Galileo’s genius was in this next step. He imagined the case where all sources of resistance to the motion
were removed—perfectly smooth ice and no air resistance. This of course is an imaginary scenario, but
it does help us to see the essence of what’s happening. When the sled reaches this perfectly smooth
ice, it will continue in its motion forever, moving in a straight line with no loss of speed!
Moreover, it will continue to move without anything pushing it along!
The natural state of an object—its behavior if free from external influences—
is straight line motion with constant speed. We call this uniform motion.
In other words, when left alone, a moving object will continue to move in the
same direction with the same speed forever!
It’s not constant motion that needs to be explained.

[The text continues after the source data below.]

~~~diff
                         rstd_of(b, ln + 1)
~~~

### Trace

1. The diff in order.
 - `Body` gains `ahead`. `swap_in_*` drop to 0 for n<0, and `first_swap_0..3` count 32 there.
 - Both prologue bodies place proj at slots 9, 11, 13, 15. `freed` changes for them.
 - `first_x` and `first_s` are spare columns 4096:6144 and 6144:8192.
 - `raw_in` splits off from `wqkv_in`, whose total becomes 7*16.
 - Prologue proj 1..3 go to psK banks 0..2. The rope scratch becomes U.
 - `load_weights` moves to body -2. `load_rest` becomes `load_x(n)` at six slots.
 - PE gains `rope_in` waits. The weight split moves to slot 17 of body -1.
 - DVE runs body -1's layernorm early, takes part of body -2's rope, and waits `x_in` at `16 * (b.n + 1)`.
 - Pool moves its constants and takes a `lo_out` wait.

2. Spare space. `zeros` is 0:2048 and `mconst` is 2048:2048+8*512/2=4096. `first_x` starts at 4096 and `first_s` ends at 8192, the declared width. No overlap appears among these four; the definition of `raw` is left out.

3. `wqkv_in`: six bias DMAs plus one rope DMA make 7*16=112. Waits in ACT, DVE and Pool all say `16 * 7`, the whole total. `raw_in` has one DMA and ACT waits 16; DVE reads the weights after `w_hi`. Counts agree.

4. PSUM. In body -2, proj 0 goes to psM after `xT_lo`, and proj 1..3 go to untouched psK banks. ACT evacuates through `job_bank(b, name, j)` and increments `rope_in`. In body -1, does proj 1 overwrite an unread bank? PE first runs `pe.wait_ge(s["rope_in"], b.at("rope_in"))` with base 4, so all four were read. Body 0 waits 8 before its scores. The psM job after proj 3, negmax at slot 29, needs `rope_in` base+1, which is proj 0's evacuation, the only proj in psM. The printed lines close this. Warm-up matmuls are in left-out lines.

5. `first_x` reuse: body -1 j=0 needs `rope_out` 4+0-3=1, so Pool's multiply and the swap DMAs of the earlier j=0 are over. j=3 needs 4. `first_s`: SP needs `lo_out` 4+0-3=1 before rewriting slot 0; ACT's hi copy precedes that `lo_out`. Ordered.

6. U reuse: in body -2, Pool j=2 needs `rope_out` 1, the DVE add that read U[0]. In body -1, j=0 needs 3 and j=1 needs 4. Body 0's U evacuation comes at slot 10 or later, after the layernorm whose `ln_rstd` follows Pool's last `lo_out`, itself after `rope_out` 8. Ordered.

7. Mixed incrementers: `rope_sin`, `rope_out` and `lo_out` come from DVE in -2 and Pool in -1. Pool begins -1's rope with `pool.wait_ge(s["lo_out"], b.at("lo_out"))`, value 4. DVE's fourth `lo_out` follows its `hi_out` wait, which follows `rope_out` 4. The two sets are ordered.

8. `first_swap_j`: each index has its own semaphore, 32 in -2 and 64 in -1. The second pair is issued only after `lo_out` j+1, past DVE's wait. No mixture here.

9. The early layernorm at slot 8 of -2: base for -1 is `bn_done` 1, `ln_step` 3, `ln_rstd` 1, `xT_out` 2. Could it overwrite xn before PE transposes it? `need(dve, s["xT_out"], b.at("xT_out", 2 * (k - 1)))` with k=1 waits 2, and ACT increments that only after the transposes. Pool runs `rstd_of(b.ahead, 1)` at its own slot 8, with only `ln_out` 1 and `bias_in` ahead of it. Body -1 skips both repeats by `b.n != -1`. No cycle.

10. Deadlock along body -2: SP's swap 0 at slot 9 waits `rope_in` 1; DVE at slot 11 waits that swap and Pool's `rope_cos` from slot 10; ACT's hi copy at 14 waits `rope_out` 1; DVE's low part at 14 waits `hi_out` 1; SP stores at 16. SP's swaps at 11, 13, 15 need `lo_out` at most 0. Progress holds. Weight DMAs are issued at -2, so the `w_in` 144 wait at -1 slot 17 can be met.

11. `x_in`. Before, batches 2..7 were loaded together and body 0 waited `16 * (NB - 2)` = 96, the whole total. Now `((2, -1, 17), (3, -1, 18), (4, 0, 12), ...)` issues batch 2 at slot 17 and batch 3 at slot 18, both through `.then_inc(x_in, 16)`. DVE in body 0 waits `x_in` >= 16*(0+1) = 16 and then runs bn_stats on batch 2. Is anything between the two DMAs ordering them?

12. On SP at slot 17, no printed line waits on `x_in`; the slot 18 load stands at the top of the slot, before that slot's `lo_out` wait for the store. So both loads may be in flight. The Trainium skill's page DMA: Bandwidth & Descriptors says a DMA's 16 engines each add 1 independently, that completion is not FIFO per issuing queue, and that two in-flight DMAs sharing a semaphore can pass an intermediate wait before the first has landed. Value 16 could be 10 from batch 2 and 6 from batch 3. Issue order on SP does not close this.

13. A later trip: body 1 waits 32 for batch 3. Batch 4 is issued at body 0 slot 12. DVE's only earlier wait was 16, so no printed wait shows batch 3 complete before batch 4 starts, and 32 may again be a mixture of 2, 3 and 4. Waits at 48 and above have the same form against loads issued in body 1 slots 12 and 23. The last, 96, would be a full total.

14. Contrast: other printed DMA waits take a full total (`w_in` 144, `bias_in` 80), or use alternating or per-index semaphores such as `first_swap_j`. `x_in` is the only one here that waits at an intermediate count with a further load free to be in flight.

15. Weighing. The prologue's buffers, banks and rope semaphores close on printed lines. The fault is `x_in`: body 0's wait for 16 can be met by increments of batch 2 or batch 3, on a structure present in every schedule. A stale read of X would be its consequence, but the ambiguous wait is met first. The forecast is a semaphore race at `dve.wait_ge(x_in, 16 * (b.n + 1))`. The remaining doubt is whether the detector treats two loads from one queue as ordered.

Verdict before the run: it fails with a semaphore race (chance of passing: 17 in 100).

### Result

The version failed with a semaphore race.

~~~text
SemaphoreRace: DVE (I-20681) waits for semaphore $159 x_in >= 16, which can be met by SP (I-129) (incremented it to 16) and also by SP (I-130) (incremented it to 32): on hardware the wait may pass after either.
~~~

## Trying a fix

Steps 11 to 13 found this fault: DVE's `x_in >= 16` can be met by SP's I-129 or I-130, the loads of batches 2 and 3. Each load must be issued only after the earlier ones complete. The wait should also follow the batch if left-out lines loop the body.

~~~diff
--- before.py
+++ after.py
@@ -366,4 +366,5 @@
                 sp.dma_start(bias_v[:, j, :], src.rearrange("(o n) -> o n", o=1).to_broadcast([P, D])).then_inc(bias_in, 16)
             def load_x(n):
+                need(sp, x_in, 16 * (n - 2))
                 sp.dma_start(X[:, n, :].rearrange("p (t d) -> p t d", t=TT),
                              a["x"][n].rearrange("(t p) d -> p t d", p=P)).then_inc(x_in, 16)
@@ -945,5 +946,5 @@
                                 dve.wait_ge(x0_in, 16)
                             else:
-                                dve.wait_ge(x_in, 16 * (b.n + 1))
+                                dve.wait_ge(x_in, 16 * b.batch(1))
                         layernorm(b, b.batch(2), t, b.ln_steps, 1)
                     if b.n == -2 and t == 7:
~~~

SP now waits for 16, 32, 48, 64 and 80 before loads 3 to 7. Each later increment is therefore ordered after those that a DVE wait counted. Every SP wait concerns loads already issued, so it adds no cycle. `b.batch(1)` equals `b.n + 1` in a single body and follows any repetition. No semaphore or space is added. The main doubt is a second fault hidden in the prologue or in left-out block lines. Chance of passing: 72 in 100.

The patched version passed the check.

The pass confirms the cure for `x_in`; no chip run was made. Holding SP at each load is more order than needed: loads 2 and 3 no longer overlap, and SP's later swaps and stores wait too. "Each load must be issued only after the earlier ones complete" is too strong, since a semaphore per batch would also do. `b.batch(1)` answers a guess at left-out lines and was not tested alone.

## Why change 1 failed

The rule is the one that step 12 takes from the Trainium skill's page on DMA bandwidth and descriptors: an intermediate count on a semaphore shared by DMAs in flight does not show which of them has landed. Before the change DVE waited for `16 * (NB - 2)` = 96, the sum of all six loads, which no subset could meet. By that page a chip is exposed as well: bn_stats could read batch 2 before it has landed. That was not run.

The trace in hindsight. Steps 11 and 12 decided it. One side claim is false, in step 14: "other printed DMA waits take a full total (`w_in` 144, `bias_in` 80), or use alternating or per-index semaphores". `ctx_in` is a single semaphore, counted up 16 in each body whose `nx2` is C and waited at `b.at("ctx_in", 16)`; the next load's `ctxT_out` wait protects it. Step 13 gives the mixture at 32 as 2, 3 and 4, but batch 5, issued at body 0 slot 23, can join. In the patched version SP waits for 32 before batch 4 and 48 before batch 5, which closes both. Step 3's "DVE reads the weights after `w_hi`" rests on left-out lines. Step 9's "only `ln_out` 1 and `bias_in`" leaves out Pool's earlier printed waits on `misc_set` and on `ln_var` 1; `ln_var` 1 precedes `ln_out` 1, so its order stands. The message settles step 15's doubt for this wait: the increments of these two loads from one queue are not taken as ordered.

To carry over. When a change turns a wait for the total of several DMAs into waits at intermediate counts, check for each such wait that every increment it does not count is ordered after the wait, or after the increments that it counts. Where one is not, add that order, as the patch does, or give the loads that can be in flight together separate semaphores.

Rather, why objects
don’t continue in constant motion is what needs to be explained. Why does
the sled, in reality, come to rest?
Galileo’s new viewpoint was that since the sled does, in reality, eventually come to a stop, it must not be free of
external influences. Today we call such influences that lead to deviations from uniform motion forces.
Notice that “at rest” has no special significance in Galileo’s view of motion—it is simply uniform motion
that happens to have a velocity of zero. This means that an object at rest, in the absence of external
influences, will remain at rest forever!